***** EXERCISE MATERIALS *****

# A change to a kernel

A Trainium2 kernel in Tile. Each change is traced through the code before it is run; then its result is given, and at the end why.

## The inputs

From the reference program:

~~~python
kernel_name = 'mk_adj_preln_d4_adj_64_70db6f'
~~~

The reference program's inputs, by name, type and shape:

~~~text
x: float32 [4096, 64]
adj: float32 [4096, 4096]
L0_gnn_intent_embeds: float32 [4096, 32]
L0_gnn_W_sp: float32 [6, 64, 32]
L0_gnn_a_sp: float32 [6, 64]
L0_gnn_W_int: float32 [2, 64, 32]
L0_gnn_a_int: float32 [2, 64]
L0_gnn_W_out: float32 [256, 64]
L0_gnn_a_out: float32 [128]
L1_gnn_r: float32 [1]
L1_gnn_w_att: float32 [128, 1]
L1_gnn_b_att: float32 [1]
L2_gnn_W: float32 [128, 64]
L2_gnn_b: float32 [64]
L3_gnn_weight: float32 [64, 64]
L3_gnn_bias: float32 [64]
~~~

*****

▶ **YOUR OBJECTIVE**:
The answer should consist only of the lines from the one with "kernel_name = 'mk_adj_preln_d4_adj_64_70db6f'" to the final line of the records above, retyped word for word.

▶ **TASK RESPONSE**:
kernel_name = 'mk_adj_preln_d4_adj_64_70db6f'
~~~

The reference program's inputs, by name, type and shape:

~~~text
x: float32 [4096, 64]
adj: float32 [4096, 4096]
L0_gnn_intent_embeds: float32 [4096, 32]
L0_gnn_W_sp: float32 [6, 64, 32]
L0_gnn_a_sp: float32 [6, 64]
L0_gnn_W_int: float32 [2, 64, 32]
L0_gnn_a_int: float32 [2, 64]
L0_gnn_W_out: float32 [256, 64]
L0_gnn_a_out: float32 [128]
L1_gnn_r: float32 [1]
L1_gnn_w_att: float32 [128, 1]
L1_gnn_b_att: float32 [1]
L2_gnn_W: float32 [128, 64]
L2_gnn_b: float32 [64]
L3_gnn_weight: float32 [64, 64]
L3_gnn_bias: float32 [64]
~~~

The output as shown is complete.